Who are your coaching role models?
"When I was younger, I played for Mike Eaves at the US Program and World Juniors as well and he was the person that had motivated me to want to coach and that was when I was 18-years-old. His ability to organize a team, get everybody on the same page, communicate [was impressive and] at the time he was very progressive in his systems and his concepts and, obviously, we had success playing under him. He was just a great person. You could tell he genuinely cared about everyone in the room. And then working for Don Granato my first year in coaching really flipped my brain about how I think about the sport and how I process development. He has an outside-the-box way of thinking about the game. He's a great coach and someone who helped cultivate how I approach coaching and I've learned a lot from him."
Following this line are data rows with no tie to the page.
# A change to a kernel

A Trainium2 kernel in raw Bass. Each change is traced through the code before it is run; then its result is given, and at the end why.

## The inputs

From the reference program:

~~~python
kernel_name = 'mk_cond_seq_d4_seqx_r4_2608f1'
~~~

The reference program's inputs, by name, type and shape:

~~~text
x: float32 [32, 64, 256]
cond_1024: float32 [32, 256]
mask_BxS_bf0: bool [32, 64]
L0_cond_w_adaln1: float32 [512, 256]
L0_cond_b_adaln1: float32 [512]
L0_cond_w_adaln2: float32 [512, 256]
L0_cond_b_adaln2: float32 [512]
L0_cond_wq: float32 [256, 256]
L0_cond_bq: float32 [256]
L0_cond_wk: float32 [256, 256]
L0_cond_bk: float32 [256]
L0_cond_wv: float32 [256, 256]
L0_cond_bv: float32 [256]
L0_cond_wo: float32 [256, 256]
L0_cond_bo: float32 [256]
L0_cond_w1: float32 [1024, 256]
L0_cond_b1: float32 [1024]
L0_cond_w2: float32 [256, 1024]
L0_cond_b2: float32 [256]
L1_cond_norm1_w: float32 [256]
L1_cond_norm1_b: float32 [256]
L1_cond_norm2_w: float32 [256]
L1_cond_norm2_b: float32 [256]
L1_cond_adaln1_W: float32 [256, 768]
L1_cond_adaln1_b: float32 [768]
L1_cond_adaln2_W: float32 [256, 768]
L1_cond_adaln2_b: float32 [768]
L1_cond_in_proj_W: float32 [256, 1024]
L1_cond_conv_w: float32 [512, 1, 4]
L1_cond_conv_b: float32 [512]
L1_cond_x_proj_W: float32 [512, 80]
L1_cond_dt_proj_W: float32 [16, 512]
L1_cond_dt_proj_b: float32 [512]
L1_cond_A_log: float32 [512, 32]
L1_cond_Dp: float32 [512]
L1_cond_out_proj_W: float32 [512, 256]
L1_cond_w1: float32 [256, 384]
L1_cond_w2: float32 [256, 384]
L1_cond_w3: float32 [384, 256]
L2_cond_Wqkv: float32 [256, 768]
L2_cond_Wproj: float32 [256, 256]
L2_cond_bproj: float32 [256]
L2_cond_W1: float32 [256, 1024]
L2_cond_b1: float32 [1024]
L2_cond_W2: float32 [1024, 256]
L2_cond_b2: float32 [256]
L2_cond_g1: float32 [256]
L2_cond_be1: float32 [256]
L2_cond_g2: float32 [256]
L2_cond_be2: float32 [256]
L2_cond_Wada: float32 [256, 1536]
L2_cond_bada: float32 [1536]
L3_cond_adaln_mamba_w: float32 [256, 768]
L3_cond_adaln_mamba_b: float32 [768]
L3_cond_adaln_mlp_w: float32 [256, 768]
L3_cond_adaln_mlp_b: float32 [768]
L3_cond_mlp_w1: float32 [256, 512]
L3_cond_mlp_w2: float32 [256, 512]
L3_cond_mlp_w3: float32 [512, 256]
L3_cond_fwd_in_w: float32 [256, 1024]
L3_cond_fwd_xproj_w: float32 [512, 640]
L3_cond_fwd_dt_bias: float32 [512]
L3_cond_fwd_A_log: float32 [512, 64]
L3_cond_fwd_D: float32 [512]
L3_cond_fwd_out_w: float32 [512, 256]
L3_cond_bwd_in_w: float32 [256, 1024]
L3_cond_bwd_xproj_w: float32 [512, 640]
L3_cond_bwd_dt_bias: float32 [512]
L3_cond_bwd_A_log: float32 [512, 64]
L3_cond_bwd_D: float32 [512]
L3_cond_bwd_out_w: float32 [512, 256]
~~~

What do you remember about winning gold at the 2004 World Juniors?
"Oh, the group of guys, the coaching staff. I've asked that same question to some players the last few years, you know, what their special moments in hockey were and they always say a championship. And I always ask, 'What about that championship?' And every time the response is, 'The quality of person in the locker room, the quality of the staff and really enjoying the people that you're surrounded with within the process that it took to get there.' The majority of the players that played on that team with me at that World Juniors, we all played together for the two years at the National Program when we were 16 and 17 years old and then we had other guys that were on the team that were either a year younger than us and had played at the Program and I already knew or players that had come in at other national events that we had prior relationships with so it was just a really close group and it was a special moment, because it was the USA's first gold medal in that event. We're all vey proud of that and relationships were built there that will last forever."